## DATA SUPPLIED
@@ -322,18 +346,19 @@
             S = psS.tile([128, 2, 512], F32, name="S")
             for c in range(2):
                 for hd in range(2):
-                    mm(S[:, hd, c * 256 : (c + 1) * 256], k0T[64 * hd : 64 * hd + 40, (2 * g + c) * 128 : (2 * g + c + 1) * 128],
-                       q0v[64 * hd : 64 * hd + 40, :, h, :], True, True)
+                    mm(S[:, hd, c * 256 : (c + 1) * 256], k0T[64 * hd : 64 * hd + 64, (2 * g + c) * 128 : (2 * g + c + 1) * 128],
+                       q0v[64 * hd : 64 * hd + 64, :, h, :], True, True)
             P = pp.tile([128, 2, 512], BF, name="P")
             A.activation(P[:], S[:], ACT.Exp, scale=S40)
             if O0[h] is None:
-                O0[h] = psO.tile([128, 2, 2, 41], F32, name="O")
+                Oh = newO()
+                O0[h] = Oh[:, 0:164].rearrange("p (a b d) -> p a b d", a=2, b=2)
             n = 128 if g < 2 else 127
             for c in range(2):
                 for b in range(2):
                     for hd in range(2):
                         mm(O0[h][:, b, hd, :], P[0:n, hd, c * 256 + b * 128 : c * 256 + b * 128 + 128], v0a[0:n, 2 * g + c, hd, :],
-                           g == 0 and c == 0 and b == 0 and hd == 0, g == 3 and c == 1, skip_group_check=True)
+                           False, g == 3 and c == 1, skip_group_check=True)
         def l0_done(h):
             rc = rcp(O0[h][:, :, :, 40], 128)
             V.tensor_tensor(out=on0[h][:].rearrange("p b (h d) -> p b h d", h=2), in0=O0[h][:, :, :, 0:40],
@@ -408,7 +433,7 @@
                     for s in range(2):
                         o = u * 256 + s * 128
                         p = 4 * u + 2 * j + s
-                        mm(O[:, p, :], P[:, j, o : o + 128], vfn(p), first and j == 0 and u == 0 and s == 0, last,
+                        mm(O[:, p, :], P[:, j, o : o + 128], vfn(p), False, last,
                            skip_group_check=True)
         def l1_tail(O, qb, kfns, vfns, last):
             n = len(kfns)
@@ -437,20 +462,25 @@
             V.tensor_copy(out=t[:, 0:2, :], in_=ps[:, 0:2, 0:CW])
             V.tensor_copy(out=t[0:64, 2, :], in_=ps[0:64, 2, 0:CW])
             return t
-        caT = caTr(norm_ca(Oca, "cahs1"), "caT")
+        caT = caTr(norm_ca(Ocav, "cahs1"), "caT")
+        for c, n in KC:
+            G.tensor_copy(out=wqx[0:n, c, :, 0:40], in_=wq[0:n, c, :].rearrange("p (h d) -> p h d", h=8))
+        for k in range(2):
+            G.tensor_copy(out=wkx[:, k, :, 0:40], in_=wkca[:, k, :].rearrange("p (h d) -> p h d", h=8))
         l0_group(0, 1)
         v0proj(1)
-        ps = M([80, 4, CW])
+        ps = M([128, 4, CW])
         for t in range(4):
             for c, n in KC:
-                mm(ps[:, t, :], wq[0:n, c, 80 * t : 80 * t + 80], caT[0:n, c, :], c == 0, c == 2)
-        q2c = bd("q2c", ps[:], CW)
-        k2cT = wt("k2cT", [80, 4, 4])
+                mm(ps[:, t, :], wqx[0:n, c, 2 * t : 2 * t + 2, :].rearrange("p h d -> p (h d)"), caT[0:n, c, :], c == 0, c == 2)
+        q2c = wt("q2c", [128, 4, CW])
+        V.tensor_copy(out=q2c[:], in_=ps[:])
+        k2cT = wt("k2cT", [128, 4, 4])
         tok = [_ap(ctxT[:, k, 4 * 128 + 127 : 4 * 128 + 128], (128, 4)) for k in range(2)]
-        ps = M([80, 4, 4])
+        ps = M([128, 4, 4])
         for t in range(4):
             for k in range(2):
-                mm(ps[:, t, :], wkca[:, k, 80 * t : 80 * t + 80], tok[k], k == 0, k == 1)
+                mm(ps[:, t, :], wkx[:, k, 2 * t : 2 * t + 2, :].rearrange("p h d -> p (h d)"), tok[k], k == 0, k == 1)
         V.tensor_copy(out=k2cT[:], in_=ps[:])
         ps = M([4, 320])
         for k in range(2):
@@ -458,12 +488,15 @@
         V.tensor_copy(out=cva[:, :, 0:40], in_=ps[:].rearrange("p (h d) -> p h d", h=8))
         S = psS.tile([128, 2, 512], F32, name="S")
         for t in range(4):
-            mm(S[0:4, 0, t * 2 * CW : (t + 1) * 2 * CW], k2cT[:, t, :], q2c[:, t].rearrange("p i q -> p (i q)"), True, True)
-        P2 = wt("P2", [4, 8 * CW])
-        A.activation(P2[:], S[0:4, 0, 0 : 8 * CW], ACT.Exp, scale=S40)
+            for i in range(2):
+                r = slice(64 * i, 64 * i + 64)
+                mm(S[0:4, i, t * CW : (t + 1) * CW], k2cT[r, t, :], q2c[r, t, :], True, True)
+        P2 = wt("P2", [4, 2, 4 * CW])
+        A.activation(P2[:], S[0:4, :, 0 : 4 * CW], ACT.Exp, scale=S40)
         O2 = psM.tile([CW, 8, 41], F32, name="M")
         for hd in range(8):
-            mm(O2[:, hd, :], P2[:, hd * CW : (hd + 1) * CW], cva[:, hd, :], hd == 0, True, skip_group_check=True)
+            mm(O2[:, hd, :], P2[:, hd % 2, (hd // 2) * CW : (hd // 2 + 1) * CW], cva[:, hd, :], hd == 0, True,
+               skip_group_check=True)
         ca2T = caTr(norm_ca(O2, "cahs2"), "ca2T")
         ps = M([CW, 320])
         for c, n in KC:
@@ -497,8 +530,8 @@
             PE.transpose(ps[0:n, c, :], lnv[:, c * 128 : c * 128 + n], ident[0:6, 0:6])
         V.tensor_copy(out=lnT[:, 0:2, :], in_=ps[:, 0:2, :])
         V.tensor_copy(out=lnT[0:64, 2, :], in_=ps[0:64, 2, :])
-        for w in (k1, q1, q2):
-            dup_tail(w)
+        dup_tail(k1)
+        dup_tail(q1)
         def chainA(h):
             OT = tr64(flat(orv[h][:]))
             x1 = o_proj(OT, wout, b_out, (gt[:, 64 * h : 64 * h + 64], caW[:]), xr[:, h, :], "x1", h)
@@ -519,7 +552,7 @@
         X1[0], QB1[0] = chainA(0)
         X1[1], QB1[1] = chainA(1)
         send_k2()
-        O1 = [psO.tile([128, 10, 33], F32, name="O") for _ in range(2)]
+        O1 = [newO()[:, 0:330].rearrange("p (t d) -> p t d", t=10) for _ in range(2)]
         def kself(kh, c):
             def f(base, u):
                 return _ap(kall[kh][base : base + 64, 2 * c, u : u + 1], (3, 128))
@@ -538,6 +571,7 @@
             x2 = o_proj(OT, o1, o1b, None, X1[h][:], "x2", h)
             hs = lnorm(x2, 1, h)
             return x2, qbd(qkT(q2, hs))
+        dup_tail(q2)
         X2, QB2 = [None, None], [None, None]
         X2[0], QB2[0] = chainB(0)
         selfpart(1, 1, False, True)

## TASK STATEMENT
Work out how many lines of the preceding data contain the word "scale". Reply with that number only.

## RESPONSE BELOW
3